Whether the claimant is illiterate is also an important factor. See Luckey, 890 F.2d at 668-69; Salmons, 2012 WL 1884485, at *7; Holtsclaw, 2011 WL 6935499, at *4; Rivers, 2011 WL 2581447, at *3-4. Similarly, whether the claimant has ever lived independently is a relevant inquiry. Compare Salmons, 2012 WL 1884485, at *4 with Holtsclaw, 2011 WL 6935499, at *5. Another guiding factor is whether the claimant has ever provided care for others, or, conversely, whether he himself is dependent on others for care. Compare Salmons, 2012 WL 1884485, at *7 (noting claimant was heavily dependent on his mother and was not responsible for the care or supervision of anyone else) and Holtsclaw, 2011 WL 6935499, at *4-5 (noting claimant had never lived independently and required a parent's help) with Hancock, 667 F.3d at 475-76 (affirming denial of benefits where the claimant managed the household and cared for her three young grandchildren) and Caldwell v. Astrue, No. 1:09cv233, 2011 WL 4945959, at *3 (W.D.N.C. Oct.18, 2011) (noting claimant assisted in the care of an elderly parent).

School records and past academic performance are also important indicators of deficits in adaptive functioning prior to age 22. See Salmons, 2012 WL 1884485, at *7 ("[F]unctional academic skills is the primary measure of deficits of adaptive functioning before age 22."); Rivers, 2011 WL 2581447, at *3 (noting that claimant was classified as special needs at school, had repeated evaluations in elementary school with IQ scores all in the 50s, and dropped out of school in the ninth grade); see also Conyers, 2012 WL 3282329, at *8-9 (discussing the claimant's school history). Additionally, work history, while it cannot preclude benefits where the Listing 12.05C criteria are otherwise met, Luckey, 890 F.2d at 669, can be relevant in determining whether a claimant manifested deficits in adaptive functioning prior to age 22. Hancock, 667 F.3d at 475-76 (concluding ALJ's finding that the claimant did not manifest requisite deficit in adaptive functioning to be supported by substantial evidence where the ALJ considered, among many other factors, that the claimant had worked several jobs); Harts v.

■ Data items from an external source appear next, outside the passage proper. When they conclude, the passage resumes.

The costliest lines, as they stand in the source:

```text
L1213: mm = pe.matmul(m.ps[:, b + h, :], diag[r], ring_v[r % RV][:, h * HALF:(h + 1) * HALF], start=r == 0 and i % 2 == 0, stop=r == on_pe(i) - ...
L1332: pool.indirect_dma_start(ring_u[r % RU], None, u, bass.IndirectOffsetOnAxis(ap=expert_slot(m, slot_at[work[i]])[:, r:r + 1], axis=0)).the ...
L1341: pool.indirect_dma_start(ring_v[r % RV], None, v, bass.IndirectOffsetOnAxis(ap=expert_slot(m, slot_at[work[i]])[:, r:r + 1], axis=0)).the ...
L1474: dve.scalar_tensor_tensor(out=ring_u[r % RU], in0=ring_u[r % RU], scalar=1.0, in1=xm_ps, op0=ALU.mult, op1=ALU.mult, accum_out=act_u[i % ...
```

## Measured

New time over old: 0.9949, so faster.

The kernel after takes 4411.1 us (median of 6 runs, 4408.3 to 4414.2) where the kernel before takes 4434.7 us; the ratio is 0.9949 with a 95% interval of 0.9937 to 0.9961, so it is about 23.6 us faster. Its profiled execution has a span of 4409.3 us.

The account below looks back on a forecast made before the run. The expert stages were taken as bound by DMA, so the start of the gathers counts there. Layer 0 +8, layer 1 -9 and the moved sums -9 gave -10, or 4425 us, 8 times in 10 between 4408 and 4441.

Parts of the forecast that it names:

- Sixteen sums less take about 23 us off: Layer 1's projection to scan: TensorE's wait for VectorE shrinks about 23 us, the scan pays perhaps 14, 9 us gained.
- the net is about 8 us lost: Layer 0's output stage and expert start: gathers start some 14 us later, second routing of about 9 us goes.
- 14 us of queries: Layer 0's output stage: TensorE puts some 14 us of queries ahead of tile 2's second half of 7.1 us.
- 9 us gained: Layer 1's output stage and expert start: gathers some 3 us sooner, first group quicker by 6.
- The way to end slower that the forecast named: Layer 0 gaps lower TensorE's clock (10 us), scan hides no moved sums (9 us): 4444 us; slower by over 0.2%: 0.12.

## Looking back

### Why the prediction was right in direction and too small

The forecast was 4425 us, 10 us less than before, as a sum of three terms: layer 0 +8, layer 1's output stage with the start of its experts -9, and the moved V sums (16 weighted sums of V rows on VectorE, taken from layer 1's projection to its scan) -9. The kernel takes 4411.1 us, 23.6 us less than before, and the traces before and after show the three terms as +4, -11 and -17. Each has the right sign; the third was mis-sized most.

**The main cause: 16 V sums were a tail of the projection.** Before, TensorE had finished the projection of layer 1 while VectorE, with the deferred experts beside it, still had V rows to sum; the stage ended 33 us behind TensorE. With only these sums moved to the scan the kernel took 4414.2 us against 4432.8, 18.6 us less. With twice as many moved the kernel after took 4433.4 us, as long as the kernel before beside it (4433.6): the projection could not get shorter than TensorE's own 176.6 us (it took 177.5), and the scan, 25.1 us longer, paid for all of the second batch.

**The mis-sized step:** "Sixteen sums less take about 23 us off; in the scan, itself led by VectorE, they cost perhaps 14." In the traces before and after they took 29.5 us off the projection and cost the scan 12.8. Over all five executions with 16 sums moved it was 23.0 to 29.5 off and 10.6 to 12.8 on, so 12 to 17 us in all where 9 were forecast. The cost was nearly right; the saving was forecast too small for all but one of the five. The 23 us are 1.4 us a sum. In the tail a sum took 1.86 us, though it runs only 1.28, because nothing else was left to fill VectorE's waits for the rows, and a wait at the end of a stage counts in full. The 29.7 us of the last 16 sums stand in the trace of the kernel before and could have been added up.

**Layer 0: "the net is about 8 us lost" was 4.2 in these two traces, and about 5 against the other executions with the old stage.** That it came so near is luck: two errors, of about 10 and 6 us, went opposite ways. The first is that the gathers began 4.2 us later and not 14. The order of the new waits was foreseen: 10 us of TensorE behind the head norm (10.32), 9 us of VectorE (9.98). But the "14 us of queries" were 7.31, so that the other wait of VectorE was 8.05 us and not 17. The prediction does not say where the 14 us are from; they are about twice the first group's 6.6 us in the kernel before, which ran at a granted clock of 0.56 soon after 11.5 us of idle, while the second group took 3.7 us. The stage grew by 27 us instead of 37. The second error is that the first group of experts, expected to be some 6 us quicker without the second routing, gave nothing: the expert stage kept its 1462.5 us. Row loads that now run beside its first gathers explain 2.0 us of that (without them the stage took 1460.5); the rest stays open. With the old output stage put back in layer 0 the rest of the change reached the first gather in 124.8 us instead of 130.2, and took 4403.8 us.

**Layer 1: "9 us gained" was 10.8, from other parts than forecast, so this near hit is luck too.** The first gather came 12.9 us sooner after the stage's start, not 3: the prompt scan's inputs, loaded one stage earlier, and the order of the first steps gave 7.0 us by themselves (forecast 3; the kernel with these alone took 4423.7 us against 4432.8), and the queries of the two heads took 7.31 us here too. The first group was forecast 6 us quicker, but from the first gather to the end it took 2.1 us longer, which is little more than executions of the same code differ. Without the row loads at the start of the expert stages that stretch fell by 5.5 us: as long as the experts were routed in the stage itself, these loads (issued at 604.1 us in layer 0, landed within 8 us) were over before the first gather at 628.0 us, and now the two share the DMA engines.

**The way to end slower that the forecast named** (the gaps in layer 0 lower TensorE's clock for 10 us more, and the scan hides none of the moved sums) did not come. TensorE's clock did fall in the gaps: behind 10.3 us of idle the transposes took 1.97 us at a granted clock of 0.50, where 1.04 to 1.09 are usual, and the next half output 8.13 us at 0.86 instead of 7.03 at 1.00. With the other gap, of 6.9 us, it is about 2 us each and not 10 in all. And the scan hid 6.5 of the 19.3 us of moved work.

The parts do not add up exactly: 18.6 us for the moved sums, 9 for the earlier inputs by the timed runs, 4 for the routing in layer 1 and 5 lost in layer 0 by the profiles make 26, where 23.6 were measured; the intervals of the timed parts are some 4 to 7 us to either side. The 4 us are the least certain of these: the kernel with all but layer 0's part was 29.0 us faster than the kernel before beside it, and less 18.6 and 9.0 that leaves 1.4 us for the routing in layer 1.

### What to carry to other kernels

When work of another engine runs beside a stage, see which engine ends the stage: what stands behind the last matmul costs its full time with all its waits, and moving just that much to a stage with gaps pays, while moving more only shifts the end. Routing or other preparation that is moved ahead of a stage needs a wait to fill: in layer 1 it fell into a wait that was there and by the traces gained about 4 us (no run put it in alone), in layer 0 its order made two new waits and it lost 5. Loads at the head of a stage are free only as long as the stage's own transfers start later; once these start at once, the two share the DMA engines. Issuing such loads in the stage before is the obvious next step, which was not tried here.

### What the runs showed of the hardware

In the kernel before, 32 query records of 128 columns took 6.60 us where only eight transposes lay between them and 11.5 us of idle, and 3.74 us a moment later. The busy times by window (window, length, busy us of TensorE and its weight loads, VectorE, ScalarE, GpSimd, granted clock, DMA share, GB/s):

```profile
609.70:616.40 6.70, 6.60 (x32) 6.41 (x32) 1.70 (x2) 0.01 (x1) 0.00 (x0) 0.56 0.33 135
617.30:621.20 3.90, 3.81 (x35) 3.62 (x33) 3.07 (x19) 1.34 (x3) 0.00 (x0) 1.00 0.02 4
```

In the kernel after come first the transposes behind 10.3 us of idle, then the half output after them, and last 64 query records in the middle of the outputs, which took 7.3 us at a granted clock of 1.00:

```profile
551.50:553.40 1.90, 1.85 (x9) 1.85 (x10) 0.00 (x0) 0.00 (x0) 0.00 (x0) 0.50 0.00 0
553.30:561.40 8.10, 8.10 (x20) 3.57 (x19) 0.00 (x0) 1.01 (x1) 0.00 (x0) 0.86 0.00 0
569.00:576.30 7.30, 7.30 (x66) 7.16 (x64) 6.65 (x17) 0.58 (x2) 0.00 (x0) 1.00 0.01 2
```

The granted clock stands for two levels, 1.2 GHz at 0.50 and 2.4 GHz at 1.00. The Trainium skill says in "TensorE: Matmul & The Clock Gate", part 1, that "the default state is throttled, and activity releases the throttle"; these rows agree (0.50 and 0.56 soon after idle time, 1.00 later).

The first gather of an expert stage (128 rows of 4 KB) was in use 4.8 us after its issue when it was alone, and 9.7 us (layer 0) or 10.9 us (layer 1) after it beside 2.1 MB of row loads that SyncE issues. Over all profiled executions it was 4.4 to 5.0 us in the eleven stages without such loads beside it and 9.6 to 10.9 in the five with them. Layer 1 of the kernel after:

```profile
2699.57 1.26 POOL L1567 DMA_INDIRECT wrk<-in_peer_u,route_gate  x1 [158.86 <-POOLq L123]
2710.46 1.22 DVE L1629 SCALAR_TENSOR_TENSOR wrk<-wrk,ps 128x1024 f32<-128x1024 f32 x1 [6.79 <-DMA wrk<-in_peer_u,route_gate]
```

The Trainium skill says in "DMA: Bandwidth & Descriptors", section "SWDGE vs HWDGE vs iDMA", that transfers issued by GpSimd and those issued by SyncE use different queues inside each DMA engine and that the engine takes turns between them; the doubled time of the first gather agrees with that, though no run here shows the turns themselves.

Astrue, No. 10-CV-1893, 2012 WL 529982, at *6 n. 3 (D.S.C. Jan. 30, 2012) (distinguishing Luckey because the ALJ used the claimant's work history as only one factor to support his finding of no significant deficits in adaptive functioning and because the claimant in Harts did not otherwise meet the Listing 12.05C criterion of a valid IQ score within the range of 60-70), adopted and incorporated in 2012 WL 529980 (D.S.C. Feb. 17, 2012). Finally, the tasks a claimant is able to undertake, although not determinative, have been considered in this analysis. See generally Radford v. Astrue, No. 5:08-CV-421-FL, 2009 WL 1675958, at *6 (E.D.N.C. June 10, 2009) (finding that the claimant's ability to perform certain tasks was not inconsistent with mild mental retardation); Hancock, 667 F.3d at 476 & n. 3 (affirming ALJ's consideration of the claimant's ability to perform tasks such as shopping, paying bills, and making change); Salmons, 2012 WL 1884485, at *7 (discussing claimant's inability to do household chores, cook, and drive).

Evidence of Record

Plaintiff's educational records from the Charleston County School District, dating from January 1972 to July 1988, show that Plaintiff had considerable difficulties in school. [See R. 127-153.] Plaintiff was referred for psychological evaluation on March 7, 1978, and received a Verbal IQ score of 64, a Performance IQ score of 78 and a Full Scale IQ score of 69 on the Wechsler Intelligence Scale for Children Revised. [R. 135, 139.] Notes dated June 1978, when Plaintiff was approximately twelve years old, indicate Plaintiff was referred to the resource program; he was not a behavior problem, "tries hard, but gets poor results." [R. 129.]

Plaintiff was born February 2, 1966. [R. 105.]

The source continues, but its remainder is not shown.